During a mock jury trial where my classmates and I read Albert Camus’ The Stranger to convict the main character of either first degree murder or manslaughter — wow, that’s a mouthful — I learned my opinions on autonomy were drastically different from my peers’. Thus, a 45-page essay was born!

Last we spoke, we began digging into patterns in our personal lives. To launch our Monday series, Choosing Chose Us, we must analyze autonomy further. If we can understand our patterns but cannot change them, then ignorance is truly a better existence! But it’s not, because we do have the power to change.

In reality, how effective is our autonomy? Let’s answer that question with an excerpt from the aforementioned essay…

> Trigger warning for genocide and descriptions of physical violence. Pain, even done unto others, can be hurtful and complex to think about. For a while, this was hard for me to write, let alone read, so I must respect each of you readers with this warning.

I believed Camus’ main character was guilty of manslaughter, but my argument against convicting him of first degree had this personal truth layered on top: to become conscious of one’s defensive impulses is not to regain control over them.

I recently went abroad with students, two chaperones, and the goal of learning more about the people living lives far from us. Around the fourth day of our first week in Cambodia, we visited the Killing Fields and walked the same trails where thousands of people had been murdered. Beneath branches and tree crowns, we peered into sinkholes where bodies were tossed for disposal. A butterfly ventured out of the trees to flutter by a tower filled with recovered skulls. At one point, I stepped in a line of ants. They must have climbed up because I felt hot pinches around my thighs on my way over to tree #8.

I fiddled with the keypad on my portable tour guide and listened. Static layered over a man’s voice as he described the purpose of the tree’s trunk: to crack the skulls of children brought from the detainment center.

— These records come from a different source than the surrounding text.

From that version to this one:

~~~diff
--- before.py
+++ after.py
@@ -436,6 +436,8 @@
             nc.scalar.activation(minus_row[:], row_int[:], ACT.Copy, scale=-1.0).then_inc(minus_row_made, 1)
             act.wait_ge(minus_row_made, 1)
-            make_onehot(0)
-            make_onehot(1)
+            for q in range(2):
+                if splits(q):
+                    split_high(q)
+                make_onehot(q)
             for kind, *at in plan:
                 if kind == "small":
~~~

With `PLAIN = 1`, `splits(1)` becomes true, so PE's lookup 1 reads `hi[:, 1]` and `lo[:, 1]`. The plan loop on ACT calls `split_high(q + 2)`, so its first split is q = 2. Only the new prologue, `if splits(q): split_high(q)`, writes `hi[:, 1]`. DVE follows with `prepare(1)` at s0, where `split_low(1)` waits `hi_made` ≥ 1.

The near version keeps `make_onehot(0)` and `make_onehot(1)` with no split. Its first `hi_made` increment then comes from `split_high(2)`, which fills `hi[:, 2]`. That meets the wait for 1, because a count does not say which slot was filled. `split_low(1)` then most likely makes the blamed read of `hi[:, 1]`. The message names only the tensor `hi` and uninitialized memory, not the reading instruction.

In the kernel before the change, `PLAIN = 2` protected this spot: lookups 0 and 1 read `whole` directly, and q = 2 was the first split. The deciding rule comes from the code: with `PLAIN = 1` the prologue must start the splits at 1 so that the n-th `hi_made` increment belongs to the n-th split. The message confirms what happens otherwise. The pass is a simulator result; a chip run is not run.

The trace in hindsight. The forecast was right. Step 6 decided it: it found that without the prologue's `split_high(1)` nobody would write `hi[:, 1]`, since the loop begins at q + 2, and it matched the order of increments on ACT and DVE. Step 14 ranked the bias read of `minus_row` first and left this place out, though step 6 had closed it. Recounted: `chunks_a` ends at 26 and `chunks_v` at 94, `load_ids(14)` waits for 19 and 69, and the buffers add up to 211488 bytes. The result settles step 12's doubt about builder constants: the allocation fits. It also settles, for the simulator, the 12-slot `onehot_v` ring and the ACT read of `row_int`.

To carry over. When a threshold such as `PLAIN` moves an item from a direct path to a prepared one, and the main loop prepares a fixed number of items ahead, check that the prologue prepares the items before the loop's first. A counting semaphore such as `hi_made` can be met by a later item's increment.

My eyes flitted over the bark. My brother’s face came to mind, and I tried to imagine what I would do to save him. I imagined the man with his hands wrapped around my brother’s ankles and how I would rush him before he could swing his little body into the trunk. I pretended that would be enough, if I were in that situation. Then, I walked on.

On the ride to our next destination, I leaned my head against the bus seat in front of me and closed my eyes. My brother’s face morphed into that of a child I’d never seen before, and the hands wrapped around his ankles. Into darkness they dragged him, arms squeezing his belly. Behind a tree, up the dirt road, down into a cellar. Gone from this world.

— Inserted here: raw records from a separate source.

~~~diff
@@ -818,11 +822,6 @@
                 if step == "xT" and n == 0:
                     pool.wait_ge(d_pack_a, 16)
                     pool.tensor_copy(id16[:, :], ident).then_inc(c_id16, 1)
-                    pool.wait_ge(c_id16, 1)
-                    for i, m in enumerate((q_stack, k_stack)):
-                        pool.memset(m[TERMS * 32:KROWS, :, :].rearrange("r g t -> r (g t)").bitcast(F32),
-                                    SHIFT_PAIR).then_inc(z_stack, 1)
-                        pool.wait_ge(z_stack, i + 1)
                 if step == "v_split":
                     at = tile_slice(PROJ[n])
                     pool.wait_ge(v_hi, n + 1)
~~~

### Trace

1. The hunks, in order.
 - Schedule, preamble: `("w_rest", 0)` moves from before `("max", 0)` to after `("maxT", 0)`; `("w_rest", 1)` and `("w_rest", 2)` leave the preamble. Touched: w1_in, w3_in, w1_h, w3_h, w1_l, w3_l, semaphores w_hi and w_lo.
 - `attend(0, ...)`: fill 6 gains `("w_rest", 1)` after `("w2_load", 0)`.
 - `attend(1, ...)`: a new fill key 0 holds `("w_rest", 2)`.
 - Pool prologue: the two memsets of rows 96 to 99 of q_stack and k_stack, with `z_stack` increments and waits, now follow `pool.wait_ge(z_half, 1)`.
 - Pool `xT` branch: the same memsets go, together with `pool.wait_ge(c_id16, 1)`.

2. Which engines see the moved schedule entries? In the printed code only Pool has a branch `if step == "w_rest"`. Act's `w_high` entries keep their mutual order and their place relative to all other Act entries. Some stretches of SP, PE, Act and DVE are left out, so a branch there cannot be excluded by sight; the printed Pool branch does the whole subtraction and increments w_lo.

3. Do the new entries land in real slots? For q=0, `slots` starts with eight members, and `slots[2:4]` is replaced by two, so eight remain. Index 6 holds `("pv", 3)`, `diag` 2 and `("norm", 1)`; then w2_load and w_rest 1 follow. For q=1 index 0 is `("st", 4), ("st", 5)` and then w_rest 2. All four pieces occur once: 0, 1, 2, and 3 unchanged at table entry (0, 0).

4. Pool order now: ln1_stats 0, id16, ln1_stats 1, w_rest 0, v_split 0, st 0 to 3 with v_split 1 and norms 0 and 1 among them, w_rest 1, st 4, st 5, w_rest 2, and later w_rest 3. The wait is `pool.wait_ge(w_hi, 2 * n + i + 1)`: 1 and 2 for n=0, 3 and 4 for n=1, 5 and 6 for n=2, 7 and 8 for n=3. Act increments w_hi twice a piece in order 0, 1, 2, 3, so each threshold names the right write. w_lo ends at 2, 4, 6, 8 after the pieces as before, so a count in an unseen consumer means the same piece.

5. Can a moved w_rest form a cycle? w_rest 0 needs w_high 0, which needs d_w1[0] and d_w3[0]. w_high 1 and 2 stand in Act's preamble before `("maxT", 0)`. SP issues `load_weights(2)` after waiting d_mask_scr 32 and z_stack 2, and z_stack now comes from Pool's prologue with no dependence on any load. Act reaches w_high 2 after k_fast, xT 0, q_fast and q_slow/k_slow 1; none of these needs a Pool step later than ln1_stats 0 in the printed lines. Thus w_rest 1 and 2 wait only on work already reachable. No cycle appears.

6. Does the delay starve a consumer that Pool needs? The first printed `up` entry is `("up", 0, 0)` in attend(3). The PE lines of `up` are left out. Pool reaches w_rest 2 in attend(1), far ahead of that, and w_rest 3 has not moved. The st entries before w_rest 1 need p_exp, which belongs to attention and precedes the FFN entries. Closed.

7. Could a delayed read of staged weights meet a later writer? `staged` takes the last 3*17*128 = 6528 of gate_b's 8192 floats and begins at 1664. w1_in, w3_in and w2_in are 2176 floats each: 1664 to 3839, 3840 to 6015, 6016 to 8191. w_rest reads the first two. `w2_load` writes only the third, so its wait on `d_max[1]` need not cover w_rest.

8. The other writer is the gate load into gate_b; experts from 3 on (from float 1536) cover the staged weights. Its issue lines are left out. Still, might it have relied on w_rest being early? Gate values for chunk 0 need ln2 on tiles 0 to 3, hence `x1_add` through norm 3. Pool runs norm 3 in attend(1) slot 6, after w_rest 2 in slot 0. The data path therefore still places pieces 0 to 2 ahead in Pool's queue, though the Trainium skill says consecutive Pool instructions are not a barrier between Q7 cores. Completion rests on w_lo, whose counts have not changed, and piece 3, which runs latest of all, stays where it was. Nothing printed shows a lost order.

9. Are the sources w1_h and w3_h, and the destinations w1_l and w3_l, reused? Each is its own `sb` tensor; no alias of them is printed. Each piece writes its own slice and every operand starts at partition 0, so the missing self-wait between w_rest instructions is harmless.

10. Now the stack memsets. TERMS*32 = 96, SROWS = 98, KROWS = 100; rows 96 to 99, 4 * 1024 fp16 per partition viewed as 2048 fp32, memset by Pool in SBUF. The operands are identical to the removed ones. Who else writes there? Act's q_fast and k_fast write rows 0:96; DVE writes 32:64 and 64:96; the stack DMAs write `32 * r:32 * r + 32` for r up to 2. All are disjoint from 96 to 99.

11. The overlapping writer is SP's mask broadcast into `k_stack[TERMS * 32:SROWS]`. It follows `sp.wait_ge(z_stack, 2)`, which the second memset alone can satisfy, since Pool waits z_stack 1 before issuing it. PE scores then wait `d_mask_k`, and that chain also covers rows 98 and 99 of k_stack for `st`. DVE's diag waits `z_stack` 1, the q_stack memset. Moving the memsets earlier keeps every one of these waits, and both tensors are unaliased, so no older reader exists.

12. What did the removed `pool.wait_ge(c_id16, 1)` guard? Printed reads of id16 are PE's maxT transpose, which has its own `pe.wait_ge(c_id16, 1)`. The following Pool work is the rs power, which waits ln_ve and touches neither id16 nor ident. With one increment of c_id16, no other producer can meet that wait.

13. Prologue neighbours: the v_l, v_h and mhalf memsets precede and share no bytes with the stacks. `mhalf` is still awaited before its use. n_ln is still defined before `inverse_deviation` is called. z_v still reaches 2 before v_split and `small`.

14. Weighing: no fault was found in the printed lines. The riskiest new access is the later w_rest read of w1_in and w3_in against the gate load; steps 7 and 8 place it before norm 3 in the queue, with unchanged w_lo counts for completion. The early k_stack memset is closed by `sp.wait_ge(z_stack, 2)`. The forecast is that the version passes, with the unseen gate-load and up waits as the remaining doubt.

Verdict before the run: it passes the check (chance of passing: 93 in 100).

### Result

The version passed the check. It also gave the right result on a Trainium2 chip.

If I’d had my phone, I would have called my family. They would know how to comfort me, or at the very least how to distract me from the waves of violence flooding my mindscape. The child couldn’t save himself and I did not watch his helplessness — I conjured it up. The hands were essentially mine, the arms mine, the image mine, the occurrence mine, the event mine. I couldn’t stop it. Of course I couldn’t, I was a writer. In all the hours of traveling on that bus and stewing in my own bile, it never crossed my mind that training my brain to avoid imagining might be in my best interest. I simply screamed “QUIET” at the needle of a broken record. The entire bus ride.

Our next destination was a preschool. Children grinned through square windows and I cringed. They ran up to me. I cowered. The visions replayed, and I knew the hands were not mine, but I needed to prevent a future I could not see by altering a present that would not lead there. Not if I could help it. That’s what my brain whispered, you see, between the arms and hands. That’s what my body told me as I recoiled on instinct from those children.

Not if I can help it.

Who’s to say Camus’ protagonist did not chant the same mantra when faced with perceived danger?

I say again, to become conscious of one’s defensive impulses is not to regain control over them. If only I had known how to go from consciousness to actively combating my fear back then, I would see the danger I perceived was never even there.

> End of trigger warning.

So there’s our answer: autonomy is only as effective as our self-control, and no amount of wishful thinking will change that. Autonomy minus self-control equals untapped power over one’s circumstances.

A brick can be built into one’s worldview with a single event. Each stone of information is placed to form a mighty “Bias Empire.” Like any great empire, this structure is liable to fall — no matter how vast or (presumably) sound — if the right load-bearing stone is struck.

We can correct flawed patterns of thinking if we know what to reconstruct within ourselves AND have the resolve to do it.

As an individual, the beliefs I want to set in stone are constantly eroded by the water of this world, an unceasing river which I must use self-control to fight against. And I am only one human, the sole gatekeeper deciding what is allowed on my premises. Still, I am my gatekeeper. That’s a powerful role and I ought to act like it.

The Choosing Chose Us series is about making us all better gatekeepers. It’s about honing our tools to exercise our autonomy and controlling what we let influence our actions. And it’s about comforting our younger selves for all the battles they fought without understanding how much power they truly had.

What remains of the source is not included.